In philosophy books, it is very common to identify the sides of this triangle with the following phrases:

  • Socrates is human (left).
  • Every human is mortal (right).
  • Therefore Socrates is mortal (bottom).

which can be useful when trying to identify the reasoning patterns we will see next.

The practical utility of deduction is that it is able to reduce the scope of a problem: if we want to achieve B, and we know that A implies B, we can change our goal to A if we think that is useful.

One particularity of deduction is that the result of a deduction is the certainty of a fact: if we achieve A, we are certain to achieve B. As we will see, this is not the case for the other reasoning processes.

In Haskell programming, for example, deduction is omnipresent. Every time you apply a function of type a -> b to a value of type a in order to produce a value of type b, you apply deductive reasoning.

Abduction

A client sends you a bug report describing some anomalous behavior in the software you work on. You run it locally, and observe the same behavior. After some changes in the code you do not observe the offending behavior anymore, and declare the bug as solved.
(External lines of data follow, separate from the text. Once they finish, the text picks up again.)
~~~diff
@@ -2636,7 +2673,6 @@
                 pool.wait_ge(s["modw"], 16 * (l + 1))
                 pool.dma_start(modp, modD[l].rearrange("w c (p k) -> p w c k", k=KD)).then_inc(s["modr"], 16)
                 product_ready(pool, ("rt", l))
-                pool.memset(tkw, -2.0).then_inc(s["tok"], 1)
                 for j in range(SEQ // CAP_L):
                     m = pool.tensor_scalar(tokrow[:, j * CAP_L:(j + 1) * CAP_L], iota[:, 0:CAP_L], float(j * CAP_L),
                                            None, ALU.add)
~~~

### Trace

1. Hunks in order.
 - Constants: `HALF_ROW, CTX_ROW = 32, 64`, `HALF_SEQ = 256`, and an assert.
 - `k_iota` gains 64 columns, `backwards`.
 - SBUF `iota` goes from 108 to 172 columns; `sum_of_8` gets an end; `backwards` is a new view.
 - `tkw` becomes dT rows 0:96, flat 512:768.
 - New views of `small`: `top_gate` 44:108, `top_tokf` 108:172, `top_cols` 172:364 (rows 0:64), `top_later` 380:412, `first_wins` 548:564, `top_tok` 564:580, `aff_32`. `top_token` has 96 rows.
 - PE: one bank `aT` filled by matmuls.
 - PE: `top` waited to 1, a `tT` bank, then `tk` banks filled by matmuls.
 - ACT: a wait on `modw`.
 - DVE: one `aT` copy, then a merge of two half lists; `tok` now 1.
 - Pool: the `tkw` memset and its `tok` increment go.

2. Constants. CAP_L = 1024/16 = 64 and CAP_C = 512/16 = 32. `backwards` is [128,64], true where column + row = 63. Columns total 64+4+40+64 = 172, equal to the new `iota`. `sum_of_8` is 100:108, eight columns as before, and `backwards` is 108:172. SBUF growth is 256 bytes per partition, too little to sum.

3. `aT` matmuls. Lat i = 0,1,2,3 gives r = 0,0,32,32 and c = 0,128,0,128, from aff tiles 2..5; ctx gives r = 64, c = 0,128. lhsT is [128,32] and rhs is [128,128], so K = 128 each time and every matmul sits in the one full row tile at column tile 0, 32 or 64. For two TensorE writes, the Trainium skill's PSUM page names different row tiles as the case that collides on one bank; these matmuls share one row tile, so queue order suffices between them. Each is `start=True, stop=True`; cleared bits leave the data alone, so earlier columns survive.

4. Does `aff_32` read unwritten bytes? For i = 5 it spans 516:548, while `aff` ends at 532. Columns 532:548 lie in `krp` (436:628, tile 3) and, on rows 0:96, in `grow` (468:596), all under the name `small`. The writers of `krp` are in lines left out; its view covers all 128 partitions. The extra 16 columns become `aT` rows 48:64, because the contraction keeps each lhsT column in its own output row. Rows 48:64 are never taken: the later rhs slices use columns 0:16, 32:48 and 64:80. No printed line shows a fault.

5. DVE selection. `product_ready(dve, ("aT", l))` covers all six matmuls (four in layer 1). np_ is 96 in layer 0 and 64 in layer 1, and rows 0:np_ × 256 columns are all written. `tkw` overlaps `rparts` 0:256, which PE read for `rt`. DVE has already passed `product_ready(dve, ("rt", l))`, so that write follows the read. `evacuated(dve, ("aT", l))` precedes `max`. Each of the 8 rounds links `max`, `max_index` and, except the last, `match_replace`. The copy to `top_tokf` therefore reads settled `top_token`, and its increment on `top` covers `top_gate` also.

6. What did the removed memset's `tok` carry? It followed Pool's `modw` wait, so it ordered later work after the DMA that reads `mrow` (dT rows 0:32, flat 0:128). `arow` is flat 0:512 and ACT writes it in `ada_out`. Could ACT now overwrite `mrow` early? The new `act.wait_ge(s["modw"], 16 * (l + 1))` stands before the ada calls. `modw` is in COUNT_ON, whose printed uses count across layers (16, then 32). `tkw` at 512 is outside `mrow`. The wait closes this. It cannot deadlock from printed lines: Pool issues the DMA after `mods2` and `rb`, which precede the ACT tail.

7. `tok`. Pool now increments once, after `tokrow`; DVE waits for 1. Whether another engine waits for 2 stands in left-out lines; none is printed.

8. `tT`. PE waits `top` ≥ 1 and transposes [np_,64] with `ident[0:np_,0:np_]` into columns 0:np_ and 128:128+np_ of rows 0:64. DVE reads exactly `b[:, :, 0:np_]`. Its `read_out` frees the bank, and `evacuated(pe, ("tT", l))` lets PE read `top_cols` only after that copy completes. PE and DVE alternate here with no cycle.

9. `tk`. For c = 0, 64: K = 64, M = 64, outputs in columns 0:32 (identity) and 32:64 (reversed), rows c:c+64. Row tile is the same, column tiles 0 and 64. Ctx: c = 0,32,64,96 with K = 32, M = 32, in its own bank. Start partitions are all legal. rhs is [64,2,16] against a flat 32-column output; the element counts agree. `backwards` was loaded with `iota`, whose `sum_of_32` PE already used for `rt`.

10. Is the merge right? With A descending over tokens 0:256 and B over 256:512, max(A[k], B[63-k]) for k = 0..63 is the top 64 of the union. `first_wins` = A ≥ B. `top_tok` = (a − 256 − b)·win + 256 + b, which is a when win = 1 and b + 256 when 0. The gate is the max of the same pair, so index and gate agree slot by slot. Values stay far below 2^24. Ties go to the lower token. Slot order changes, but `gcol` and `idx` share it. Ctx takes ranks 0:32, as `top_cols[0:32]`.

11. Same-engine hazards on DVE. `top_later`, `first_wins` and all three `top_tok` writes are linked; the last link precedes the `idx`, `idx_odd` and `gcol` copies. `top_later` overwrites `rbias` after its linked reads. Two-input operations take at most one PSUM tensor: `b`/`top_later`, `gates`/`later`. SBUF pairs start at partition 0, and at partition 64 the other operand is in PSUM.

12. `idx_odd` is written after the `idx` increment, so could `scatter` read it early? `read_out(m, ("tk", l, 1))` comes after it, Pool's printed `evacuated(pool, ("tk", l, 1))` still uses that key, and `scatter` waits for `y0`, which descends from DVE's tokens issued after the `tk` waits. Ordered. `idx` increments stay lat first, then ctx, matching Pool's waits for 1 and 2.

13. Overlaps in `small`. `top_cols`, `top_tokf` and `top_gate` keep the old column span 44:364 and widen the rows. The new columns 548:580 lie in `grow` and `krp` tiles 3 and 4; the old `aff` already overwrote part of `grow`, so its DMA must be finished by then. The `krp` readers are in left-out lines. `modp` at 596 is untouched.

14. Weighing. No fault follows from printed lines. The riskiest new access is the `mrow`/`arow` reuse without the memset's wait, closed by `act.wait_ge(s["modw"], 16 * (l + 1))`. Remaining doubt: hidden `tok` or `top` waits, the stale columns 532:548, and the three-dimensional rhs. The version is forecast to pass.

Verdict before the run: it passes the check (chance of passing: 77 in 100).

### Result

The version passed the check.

The first thing to notice is that the reasoning above is not logically correct. Indeed, we can simplify it as follows:

  • I don't see the behavior anymore.
  • If the bug is solved, I should not see the behavior.
  • Therefore, I solved the bug.

It is possible that the anomalous behavior was the result of two interacting parts, and your manipulation of one of them made the underlying cause of the bug, present in the other component, not visible anymore. However this is plausible reasoning—given the constraints you have (the observation or not of bugs locally), you managed to propose a solution that is coherent, non-contradicting, that has a chance of being correct. And as developers, we know that very often, this works.

The mechanism of abduction is the following: if we know a fact B, and we know that A implies B, then we abduce A as a plausible thing. This can be represented in the following diagram:

Abduction is the process that we identify with writing code and engineering, since it is about solving a problem under constraints. This is not the only component of engineering, but it is one of its defining aspects. In the case of the diagram above, for example, the constraint is knowing that A implies B.

We can now connect abduction with writing code in a typed language. What happens when we try to make an action plan based on abductive reasoning? If we take A to correspond to "code works" and B to correspond to "code typechecks", we can act using abduction as follows:

  • I want to write working code.
  • My only information is that working code must typecheck.
  • Therefore, I try to write code that typechecks so that it can work.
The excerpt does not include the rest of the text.